Surian, Kabupaten Solok,- Di tengah hamparan hijau perbukitan Pantai Cermin, derap langkah manusia dan suara isak tangis terdengar menyayat hati. Bukan karena perang, bukan pula karena bencana, tetapi karena jalan rusak yang tak kunjung diperbaiki.
Jenazah seorang guru, almarhumah Yenti Risna, S.Pd, terpaksa ditandu sejauh hampir dua kilometer melewati lumpur dan bebatuan. Mobil tak bisa masuk. Itulah satu-satunya cara agar sang pendidik terakhir kali bisa “pulang” ke kampung halamannya di Jorong Lubuk Rasam, Nagari Surian.

Lubuk Rasam, sebuah jorong kecil di ujung selatan Kabupaten Solok, menyimpan luka lama yang tak kunjung disembuhkan. Jalan tanah sepanjang enam kilometer yang menjadi akses utama ke Nagari Surian, rusak parah selama bertahun-tahun.
Saat musim hujan, jalan berubah jadi kubangan lumpur. Musim kemarau, debu menari di antara langkah kaki anak-anak sekolah.

“Kami benar-benar sedih. Jalan ini sudah lama rusak parah. Anak-anak sulit ke sekolah, hasil pertanian susah diangkut, dan sekarang jenazah guru kami pun harus digotong,” ujar Fadri Suryadi, PGRI Ranting Pantai Cermin, dengan mata berkaca-kaca.

Lubuk Rasam bukan hanya kehilangan jalan, tapi juga kehilangan rasa adil.
Sekretaris PGRI Ranting Pantai Cermin, Usnima, S.E, yang juga guru MTsN 5 Solok Surian, menyebut banyak siswa dari jorong itu terpaksa kos di Surian karena jalan terlalu sulit dilalui.
“Padahal jaraknya hanya sekitar enam kilometer. Tapi setiap musim hujan, motor pun tak bisa lewat. Kami berharap pemerintah kabupaten hingga pusat menindaklanjuti keluhan ini,” ujarnya.

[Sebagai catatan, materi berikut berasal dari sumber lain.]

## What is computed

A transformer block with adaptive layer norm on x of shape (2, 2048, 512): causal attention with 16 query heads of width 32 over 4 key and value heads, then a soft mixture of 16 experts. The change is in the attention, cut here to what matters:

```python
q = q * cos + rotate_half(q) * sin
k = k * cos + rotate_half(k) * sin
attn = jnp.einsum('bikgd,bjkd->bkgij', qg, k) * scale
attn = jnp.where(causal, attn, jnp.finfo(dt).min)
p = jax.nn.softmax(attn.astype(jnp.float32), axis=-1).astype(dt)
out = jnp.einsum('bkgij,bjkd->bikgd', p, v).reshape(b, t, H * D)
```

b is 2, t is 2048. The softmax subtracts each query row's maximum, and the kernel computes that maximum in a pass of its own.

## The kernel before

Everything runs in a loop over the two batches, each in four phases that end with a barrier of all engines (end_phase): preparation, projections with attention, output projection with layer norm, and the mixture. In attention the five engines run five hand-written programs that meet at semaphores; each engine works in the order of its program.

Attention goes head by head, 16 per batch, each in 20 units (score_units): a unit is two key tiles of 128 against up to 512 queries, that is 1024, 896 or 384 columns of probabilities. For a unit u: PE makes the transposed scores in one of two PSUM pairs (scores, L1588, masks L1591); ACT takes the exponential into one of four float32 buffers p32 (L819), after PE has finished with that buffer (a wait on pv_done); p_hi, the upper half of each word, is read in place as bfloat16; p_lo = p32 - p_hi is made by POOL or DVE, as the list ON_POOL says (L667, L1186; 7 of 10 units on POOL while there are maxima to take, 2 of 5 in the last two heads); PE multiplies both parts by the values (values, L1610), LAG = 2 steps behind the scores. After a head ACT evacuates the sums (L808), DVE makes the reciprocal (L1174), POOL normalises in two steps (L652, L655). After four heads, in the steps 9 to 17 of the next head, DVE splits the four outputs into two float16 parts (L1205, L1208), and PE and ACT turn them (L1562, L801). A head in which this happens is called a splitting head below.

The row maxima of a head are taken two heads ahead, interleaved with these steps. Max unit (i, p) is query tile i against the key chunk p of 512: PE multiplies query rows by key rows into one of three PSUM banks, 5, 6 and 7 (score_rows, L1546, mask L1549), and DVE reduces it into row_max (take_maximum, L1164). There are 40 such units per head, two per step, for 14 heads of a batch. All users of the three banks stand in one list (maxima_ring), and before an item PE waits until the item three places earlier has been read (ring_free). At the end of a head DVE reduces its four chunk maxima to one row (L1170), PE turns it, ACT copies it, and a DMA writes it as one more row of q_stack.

Laporan dari Kaur TU MTsN 5 Solok, Masriwal, S.AP, menegaskan kondisi serupa: siswa kerap absen karena terjebak cuaca dan jalan licin.
“Banyak siswa Lubuk Rasam tidak bisa pulang, bukan karena malas belajar, tapi karena akses yang memutus hubungan dengan dunia luar,” katanya lirih.

Lubuk Rasam dihuni sekitar 78 kepala keluarga. Mayoritas bekerja sebagai petani dan pekebun. Hasil bumi mereka, kopi, pinang, durian, dan karet, seharusnya bisa menjadi sumber ekonomi yang menyejahterakan. Namun jalan rusak membuat hasil panen sering terbuang percuma karena tidak bisa diangkut keluar nagari.

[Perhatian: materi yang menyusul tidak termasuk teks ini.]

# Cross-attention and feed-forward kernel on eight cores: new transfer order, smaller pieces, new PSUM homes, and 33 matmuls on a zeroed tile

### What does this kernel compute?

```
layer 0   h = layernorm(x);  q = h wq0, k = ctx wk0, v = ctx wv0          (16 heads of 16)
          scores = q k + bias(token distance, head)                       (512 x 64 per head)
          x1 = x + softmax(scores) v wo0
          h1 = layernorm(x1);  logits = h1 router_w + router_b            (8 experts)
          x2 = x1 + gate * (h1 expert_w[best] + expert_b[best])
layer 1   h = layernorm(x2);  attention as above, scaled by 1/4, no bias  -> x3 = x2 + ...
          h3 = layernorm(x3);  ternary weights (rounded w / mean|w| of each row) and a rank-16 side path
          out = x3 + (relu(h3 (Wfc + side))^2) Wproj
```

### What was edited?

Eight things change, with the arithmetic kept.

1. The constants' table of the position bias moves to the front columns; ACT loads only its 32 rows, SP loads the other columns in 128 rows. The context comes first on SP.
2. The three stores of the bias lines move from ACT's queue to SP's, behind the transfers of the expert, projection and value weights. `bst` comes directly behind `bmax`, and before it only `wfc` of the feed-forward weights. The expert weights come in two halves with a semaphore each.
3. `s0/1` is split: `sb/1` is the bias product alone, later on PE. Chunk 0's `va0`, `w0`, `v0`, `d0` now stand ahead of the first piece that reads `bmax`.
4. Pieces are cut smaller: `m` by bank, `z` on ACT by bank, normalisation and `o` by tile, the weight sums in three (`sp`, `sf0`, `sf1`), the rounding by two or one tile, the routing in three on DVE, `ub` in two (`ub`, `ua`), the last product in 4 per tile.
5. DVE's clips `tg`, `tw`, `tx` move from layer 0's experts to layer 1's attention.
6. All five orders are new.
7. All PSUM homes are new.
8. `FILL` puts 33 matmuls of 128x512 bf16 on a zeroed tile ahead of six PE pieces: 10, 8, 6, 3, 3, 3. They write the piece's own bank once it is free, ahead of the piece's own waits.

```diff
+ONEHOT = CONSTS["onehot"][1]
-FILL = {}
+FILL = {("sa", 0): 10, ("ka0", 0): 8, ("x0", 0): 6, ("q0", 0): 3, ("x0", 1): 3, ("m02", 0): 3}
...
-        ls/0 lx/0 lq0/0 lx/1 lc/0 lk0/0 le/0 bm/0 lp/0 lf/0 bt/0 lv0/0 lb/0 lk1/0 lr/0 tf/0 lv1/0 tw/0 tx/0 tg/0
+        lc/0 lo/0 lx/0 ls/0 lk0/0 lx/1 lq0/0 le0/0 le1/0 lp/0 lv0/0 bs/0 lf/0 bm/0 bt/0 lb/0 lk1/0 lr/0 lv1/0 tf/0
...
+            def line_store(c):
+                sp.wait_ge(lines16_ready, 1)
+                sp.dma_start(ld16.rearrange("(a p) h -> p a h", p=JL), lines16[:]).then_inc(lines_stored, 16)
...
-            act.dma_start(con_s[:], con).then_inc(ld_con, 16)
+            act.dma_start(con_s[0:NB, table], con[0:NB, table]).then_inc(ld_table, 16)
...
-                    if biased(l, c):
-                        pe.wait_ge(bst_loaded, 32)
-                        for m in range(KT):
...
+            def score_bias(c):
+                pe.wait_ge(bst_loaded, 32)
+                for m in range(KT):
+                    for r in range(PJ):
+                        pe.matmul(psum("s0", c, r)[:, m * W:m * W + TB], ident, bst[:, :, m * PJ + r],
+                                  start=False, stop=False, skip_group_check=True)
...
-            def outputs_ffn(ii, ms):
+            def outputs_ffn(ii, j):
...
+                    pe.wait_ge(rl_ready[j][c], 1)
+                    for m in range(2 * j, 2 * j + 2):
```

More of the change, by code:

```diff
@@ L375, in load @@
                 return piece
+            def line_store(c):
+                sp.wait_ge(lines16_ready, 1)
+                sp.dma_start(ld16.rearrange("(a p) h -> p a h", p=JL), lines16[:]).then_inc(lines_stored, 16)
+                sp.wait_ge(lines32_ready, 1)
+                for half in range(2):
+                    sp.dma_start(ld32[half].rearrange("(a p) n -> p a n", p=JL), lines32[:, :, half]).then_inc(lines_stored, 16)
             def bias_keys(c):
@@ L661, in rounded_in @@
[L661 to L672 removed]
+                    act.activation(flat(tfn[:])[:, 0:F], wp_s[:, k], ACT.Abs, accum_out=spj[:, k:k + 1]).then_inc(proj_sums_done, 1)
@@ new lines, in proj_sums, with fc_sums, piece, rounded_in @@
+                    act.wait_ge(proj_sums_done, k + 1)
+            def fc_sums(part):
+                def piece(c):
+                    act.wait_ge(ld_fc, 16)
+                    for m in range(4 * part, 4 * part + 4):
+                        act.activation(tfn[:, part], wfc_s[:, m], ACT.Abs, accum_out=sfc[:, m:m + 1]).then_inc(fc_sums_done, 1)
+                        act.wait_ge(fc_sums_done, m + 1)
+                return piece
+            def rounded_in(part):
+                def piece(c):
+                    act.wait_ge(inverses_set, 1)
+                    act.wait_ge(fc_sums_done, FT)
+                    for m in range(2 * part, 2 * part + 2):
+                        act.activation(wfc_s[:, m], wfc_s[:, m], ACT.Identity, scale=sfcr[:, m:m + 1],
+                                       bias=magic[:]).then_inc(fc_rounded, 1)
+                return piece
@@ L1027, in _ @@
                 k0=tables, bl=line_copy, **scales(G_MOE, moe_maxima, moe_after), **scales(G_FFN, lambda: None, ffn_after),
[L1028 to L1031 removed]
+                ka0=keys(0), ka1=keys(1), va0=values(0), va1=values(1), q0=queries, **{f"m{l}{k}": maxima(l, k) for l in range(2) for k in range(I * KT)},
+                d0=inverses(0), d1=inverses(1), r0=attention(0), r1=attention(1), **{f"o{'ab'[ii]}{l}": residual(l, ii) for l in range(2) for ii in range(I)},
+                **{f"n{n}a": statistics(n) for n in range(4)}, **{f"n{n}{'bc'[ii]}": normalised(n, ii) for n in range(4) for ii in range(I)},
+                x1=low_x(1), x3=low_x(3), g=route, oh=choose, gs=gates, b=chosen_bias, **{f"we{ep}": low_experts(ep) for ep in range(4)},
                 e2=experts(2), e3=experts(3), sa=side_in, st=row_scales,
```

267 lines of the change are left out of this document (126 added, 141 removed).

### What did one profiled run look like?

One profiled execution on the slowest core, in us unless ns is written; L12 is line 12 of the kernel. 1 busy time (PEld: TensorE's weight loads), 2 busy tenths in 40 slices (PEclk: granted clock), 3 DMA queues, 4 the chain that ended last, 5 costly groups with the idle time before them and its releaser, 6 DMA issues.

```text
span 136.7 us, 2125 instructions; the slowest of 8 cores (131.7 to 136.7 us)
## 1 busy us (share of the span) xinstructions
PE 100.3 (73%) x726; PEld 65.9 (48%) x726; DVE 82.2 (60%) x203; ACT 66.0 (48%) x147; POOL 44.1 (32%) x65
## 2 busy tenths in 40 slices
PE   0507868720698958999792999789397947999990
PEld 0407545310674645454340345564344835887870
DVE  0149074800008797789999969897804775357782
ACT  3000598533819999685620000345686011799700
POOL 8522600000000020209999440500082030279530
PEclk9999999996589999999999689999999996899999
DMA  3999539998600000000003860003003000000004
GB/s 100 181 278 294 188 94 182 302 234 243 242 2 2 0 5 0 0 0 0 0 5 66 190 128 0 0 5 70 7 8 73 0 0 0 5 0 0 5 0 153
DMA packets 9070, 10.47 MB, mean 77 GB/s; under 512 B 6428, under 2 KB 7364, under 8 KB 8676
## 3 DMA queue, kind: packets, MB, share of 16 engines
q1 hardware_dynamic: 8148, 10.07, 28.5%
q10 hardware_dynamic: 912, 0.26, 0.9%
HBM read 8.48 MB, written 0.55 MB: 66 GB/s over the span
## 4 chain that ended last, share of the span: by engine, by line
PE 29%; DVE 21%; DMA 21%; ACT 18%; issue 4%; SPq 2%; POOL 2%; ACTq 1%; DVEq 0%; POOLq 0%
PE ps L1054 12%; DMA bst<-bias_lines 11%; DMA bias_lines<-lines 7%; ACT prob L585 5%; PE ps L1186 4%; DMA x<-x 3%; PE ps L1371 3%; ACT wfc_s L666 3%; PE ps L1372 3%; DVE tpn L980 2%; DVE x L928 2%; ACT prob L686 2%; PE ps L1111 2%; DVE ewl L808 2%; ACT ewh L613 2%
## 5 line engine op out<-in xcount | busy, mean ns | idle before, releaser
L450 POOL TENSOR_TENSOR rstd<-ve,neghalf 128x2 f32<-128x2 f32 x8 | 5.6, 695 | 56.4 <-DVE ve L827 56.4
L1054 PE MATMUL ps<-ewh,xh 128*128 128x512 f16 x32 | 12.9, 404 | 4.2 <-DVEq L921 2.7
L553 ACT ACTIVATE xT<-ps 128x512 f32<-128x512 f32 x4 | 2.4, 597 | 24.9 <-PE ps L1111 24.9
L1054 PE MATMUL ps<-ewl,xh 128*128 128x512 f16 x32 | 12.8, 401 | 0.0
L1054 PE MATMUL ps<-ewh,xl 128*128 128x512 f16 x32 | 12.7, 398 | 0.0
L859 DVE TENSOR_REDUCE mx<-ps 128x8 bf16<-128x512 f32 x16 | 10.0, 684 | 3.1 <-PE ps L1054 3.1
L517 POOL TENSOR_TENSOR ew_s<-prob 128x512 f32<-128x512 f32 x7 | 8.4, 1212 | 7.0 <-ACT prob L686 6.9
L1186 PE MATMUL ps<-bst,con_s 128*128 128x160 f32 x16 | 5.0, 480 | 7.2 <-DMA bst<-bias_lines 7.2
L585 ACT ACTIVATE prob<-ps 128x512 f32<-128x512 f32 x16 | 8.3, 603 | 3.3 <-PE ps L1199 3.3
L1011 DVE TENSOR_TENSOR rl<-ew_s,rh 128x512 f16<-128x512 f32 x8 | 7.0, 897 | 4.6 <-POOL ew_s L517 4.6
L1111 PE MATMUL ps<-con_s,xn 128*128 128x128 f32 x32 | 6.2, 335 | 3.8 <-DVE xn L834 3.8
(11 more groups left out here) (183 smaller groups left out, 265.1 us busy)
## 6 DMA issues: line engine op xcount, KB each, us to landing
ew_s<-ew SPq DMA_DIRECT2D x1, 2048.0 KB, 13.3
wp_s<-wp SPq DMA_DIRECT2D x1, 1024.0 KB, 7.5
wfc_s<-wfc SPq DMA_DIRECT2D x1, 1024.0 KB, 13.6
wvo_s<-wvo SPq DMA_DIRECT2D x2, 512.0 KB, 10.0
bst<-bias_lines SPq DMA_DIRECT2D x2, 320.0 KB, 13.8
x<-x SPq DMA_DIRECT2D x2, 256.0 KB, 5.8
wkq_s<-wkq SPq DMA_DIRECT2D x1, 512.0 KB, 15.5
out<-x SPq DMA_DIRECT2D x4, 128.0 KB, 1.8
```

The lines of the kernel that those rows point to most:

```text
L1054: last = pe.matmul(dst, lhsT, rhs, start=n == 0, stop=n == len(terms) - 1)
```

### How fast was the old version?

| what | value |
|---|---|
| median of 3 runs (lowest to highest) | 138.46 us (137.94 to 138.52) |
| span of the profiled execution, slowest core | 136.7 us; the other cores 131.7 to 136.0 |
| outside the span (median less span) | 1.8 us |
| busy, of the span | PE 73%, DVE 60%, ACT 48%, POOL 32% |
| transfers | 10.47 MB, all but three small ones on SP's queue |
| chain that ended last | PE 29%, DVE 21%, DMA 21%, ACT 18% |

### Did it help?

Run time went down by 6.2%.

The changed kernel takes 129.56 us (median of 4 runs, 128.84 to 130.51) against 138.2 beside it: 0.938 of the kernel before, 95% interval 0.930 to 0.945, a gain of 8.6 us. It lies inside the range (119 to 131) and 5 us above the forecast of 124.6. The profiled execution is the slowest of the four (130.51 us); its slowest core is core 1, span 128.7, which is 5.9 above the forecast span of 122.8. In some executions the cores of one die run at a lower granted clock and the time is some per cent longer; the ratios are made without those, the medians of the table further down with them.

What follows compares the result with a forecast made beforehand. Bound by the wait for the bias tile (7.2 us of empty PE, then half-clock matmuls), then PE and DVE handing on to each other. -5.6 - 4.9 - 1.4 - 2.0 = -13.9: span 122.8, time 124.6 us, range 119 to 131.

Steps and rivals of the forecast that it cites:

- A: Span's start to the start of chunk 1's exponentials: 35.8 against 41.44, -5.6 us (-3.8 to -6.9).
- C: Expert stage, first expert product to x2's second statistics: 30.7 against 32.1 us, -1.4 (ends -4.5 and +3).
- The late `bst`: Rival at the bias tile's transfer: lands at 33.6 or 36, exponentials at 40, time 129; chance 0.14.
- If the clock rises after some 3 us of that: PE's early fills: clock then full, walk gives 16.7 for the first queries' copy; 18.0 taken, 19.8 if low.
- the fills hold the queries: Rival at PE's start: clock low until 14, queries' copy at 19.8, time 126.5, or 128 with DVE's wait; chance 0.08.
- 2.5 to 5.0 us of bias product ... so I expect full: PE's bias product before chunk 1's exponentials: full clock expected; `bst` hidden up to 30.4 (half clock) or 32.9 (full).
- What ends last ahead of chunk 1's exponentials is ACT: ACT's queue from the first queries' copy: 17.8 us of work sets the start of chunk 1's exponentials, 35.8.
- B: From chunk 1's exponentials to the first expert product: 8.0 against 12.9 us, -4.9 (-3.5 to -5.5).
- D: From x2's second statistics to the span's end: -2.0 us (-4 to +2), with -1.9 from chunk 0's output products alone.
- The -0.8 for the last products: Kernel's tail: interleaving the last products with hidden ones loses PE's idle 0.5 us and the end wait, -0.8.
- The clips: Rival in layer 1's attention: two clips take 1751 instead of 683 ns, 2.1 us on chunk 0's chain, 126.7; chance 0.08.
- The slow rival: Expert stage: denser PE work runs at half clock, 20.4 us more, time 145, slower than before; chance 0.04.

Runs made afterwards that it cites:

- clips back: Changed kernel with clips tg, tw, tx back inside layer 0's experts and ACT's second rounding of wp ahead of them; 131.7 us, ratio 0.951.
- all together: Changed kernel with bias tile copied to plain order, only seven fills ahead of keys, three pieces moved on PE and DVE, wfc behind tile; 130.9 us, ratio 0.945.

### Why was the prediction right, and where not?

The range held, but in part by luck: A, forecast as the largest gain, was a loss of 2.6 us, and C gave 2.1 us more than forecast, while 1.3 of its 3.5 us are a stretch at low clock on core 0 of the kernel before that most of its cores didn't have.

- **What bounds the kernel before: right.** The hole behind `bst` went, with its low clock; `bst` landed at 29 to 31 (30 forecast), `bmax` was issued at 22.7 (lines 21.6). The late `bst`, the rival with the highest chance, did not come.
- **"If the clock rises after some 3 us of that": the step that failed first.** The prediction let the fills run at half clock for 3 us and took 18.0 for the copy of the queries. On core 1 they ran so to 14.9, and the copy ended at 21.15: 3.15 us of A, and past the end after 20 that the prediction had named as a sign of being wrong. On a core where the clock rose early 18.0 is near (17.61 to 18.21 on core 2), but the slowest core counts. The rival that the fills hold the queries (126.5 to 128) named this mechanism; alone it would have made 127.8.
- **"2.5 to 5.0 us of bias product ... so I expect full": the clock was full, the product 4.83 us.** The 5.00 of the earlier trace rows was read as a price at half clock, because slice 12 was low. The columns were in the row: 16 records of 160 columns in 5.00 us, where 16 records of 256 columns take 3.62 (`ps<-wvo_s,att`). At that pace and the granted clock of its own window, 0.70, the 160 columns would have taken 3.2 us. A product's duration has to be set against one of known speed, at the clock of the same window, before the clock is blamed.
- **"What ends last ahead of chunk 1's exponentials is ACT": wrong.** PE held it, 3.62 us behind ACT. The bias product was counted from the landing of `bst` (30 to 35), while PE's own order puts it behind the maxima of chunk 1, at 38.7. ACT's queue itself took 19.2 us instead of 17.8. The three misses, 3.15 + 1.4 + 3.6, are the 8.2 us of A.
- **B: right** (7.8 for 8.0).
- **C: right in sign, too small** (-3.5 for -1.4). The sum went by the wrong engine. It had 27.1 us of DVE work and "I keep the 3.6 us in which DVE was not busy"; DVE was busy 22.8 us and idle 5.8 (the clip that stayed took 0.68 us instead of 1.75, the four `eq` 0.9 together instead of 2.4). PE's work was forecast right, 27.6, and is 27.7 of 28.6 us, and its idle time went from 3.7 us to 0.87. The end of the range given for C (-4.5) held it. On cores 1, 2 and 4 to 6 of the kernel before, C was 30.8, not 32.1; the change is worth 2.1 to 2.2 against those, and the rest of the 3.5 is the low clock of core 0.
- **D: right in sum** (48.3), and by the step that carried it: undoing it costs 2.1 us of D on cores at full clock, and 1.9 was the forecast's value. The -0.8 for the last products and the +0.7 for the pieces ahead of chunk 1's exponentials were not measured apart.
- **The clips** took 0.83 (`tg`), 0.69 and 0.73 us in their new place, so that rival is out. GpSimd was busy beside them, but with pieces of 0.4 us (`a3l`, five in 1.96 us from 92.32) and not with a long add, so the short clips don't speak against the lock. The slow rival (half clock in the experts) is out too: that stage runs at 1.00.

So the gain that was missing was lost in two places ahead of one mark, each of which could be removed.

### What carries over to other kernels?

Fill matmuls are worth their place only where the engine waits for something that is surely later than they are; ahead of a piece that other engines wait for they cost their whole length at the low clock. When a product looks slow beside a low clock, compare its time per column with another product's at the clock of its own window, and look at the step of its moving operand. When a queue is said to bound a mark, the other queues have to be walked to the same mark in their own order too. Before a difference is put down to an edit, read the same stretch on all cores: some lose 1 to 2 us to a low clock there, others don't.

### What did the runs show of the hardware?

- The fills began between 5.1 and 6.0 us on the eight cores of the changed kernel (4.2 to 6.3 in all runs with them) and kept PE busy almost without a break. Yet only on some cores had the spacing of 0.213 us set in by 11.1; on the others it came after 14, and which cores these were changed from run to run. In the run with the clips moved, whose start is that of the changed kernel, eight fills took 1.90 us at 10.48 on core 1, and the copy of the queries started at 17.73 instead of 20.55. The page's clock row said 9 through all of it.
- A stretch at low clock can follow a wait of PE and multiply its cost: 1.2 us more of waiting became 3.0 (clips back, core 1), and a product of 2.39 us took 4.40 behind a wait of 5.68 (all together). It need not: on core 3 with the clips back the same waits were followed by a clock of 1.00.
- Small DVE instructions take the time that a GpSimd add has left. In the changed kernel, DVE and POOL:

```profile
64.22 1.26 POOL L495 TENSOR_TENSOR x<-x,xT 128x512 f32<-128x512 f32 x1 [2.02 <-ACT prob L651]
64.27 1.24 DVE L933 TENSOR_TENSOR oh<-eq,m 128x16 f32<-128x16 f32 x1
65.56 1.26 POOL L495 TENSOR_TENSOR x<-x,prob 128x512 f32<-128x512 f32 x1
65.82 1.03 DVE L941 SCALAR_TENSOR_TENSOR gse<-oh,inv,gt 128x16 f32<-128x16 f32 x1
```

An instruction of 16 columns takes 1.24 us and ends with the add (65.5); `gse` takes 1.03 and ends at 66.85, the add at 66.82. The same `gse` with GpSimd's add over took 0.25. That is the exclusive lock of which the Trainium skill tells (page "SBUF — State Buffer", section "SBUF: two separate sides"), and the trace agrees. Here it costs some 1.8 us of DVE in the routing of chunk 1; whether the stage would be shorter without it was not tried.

Yang paling ironis, Kabupaten Solok disebut kaya potensi, tapi di pelosoknya, rakyat masih harus memikul beban yang seharusnya ditanggung oleh kebijakan publik. “Kami bukan minta jalan tol, hanya minta jalan yang bisa dilewati,” ucap seorang warga dengan nada getir.

Kisah jenazah guru yang ditandu ini bukan sekadar tragedi, tapi tamparan moral bagi pemerintah daerah.
Dalam visi misi “Solok yang Lebih Baik dan Berdaya Saing”, akses dasar seperti jalan seharusnya menjadi prioritas. Namun, realitas di lapangan menunjukkan kesenjangan antara rencana dan pelaksanaan.

Tanggung jawab pemerintahan tidak berhenti pada laporan serapan anggaran, tetapi diuji pada seberapa jauh kebijakan hadir di tengah penderitaan rakyat.
Lubuk Rasam bukan sekadar titik di peta, melainkan simbol dari ribuan suara rakyat yang menunggu perhatian.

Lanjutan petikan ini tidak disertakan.